Despite anti-business travel rhetoric, business travel is actually being underutilized in the U.S, and increasing business travel could increase gross operating profits for U.S. businesses, new research conducted by IHS Global Insight reports. The research results debunk the misconception that business travel is a non-essential area of spend that does not generate revenue, and can therefore be slashed in a tighter economic environment, IHS says. The research, commissioned by NBTA and American Express Business Travel, used data spanning 10 years from 1998 to 2008 and across 15 industries and 9,500 U.S. companies.
In looking at the past 10 years, the study indicates an incremental 1 percent increase or decrease in travel spend yielded in aggregate a corresponding 1.7 percent increase or decrease in sales, looking at 2008 data— economy-wide corporate profits would be maximized at a point where business travel spending is increased by 5.3 percent or about $14 billion, increasing travel could result in increased total industry sales of 3.7 percent or $894 billion and gross operating profits for U.S. business in aggregate would increase by $224 billion or 4.4 percent.

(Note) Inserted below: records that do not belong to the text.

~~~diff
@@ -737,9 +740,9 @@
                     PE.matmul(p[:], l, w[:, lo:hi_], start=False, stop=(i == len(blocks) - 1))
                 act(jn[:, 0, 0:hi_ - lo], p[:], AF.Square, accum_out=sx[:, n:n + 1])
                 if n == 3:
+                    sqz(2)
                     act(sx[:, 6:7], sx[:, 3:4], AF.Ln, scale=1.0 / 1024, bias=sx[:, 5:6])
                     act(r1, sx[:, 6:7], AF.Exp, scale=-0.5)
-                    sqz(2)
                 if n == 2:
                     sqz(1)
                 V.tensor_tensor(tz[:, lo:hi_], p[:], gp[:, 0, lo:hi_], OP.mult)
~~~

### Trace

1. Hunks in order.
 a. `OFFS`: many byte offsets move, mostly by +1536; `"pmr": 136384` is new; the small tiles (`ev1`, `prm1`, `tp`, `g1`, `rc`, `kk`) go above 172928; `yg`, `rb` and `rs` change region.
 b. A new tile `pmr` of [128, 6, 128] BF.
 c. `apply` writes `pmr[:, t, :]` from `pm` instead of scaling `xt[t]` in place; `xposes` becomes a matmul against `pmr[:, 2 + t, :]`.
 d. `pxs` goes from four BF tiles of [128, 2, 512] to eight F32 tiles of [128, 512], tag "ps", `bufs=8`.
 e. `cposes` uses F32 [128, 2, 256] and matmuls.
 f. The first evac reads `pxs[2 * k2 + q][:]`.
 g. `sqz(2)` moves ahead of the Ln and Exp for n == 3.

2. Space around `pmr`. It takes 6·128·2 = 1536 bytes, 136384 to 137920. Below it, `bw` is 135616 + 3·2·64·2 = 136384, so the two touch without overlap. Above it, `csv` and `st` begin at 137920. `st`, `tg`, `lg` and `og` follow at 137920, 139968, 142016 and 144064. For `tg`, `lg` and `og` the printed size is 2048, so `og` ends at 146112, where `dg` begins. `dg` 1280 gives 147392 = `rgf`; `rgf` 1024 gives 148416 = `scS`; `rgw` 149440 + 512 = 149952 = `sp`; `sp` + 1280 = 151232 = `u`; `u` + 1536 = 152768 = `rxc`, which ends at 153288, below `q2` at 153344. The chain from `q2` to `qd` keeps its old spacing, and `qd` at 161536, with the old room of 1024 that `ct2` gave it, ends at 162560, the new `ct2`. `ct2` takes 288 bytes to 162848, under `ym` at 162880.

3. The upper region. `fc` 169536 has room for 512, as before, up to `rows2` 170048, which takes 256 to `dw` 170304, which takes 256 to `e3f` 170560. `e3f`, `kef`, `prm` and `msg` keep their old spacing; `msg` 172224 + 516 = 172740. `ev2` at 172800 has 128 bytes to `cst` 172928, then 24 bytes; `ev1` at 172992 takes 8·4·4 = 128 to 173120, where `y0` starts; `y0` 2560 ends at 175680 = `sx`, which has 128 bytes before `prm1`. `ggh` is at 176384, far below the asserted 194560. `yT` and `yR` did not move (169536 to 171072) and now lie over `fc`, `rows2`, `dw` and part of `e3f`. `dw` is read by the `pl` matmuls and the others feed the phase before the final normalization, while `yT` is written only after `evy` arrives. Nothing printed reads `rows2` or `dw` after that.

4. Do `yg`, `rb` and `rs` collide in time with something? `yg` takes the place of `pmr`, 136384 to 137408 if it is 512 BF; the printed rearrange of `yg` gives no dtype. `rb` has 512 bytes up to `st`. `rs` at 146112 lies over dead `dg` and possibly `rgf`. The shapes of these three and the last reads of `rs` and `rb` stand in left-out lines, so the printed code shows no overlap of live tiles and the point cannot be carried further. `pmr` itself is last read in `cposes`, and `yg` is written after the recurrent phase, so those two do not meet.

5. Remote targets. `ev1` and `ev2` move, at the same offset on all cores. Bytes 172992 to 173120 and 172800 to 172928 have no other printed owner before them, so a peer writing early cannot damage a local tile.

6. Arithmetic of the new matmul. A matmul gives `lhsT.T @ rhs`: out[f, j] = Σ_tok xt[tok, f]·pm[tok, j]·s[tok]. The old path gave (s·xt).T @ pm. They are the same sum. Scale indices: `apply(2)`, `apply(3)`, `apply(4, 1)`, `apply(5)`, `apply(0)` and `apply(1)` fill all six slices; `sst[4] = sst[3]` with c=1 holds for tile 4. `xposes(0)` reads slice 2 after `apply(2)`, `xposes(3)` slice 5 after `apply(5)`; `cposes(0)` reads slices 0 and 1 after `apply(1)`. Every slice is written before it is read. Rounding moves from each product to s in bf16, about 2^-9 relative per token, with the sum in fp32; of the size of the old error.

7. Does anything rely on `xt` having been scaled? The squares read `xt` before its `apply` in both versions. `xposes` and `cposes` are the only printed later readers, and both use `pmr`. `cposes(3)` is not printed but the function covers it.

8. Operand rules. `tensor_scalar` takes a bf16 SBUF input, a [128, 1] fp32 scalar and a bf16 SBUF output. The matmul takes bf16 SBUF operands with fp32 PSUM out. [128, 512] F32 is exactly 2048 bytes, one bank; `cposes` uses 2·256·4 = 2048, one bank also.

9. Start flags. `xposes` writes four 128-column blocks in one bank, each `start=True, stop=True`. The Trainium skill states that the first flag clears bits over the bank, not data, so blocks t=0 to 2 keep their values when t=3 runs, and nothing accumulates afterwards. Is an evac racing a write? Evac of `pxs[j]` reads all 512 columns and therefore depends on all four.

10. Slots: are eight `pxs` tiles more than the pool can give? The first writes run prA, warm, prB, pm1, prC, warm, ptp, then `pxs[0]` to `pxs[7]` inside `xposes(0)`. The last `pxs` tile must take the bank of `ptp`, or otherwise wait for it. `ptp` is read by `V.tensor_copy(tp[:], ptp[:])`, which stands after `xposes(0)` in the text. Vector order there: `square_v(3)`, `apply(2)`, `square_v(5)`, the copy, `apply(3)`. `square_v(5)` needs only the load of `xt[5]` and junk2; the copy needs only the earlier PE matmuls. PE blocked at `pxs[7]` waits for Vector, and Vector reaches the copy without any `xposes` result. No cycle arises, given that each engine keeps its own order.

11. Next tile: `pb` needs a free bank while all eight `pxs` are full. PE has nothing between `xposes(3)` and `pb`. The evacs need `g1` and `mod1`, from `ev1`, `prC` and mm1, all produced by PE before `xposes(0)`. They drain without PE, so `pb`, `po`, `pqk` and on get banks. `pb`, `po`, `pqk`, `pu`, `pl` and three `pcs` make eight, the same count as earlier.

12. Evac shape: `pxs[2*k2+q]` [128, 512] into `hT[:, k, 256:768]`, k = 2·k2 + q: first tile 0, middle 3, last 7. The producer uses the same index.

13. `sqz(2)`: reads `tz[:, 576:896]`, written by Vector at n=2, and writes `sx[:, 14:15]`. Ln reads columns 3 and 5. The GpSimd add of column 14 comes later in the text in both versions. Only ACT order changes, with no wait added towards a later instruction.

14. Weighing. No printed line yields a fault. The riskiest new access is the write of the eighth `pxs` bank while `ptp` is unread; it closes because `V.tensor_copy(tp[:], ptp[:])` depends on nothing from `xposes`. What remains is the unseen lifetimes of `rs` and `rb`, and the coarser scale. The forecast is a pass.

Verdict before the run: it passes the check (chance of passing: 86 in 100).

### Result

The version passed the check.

IHS Global Insight Principal Christopher Pike said: "For most companies and industries, the pressure to cut business travel is actually counter to the goals of maximizing revenues and profits. Although the findings do vary by industry, in looking at the past 10 years, the study indicates an incremental one percent increase or decrease in travel spend yielded in aggregate a corresponding 1.7 percent increase or decrease in sales.”
"Having the ability to demonstrate the return on travel investment has increasingly become a focus and a key deliverable of our members to their organizations," said Kevin Maguire, NBTA Chair and former president. "We thought it was important to invest in this ground-breaking research to get past the pro-business travel and anti-business travel rhetoric and test the correlation between business travel and sales and profits. This study is a first step in better understanding the value of business travel to corporate top and bottom line performance and offers an important benchmark for companies across a wide industry spectrum."
American Express Business Travel Vice President and General Manager Hervé Sedky added, "Companies often view business travel as a non-essential area of spend, found at the front of the line when spending cuts are being considered. We supported this research to begin to apply the critical ROI business discipline to travel that business leaders need to guide decision making around all expenditures and tie them to business outcomes. Companies not only have to understand the optimal mix of travel for their industries and companies, but they need to know how to best use those dollars by investing in smart travel programs during the downturn so they are in a better position when the economic recovery takes hold.”
Kenneth McGill, NBTA Research Consultant, said, “When looking at the 10 years of data and isolating only the influence of business travel, the research suggests that business travel is being underutilized in the U.S, although it does vary by industry. Using 2008 results as a starting point, the study shows that economy-wide corporate profits would be maximized at a point where business travel spending is increased by 5.3 percent or about $14 billion. Using the correlation established over the last 10 years, increasing travel this much could result in increased total industry sales of 3.7 percent or $894 billion. Adding in the additional business travel expense and assuming other costs are proportional, gross operating profits for U.S. business in aggregate would increase by $224 billion or 4.4 percent. However, this correlation does not factor in the current recession of 2009 and the fact that business travel is expected to contract by 14.7 percent this year.”
The research also explored the optimal point of travel for each industry sector. Of the 15 industries studied, IHS Global Insight’s findings indicate that industries such as Chemical Manufacturing (which includes pharmaceutical and medicine) and Retail/Wholesale could have benefited by increasing their average yearly investment in business travel over the last 10 years. Other industries, such as Business Services and Consulting may have reached their maximum return on travel expenditures based on the last 10 years of average spending data, and an increase in business travel is not likely to correlate to increased sales and profit in those industries.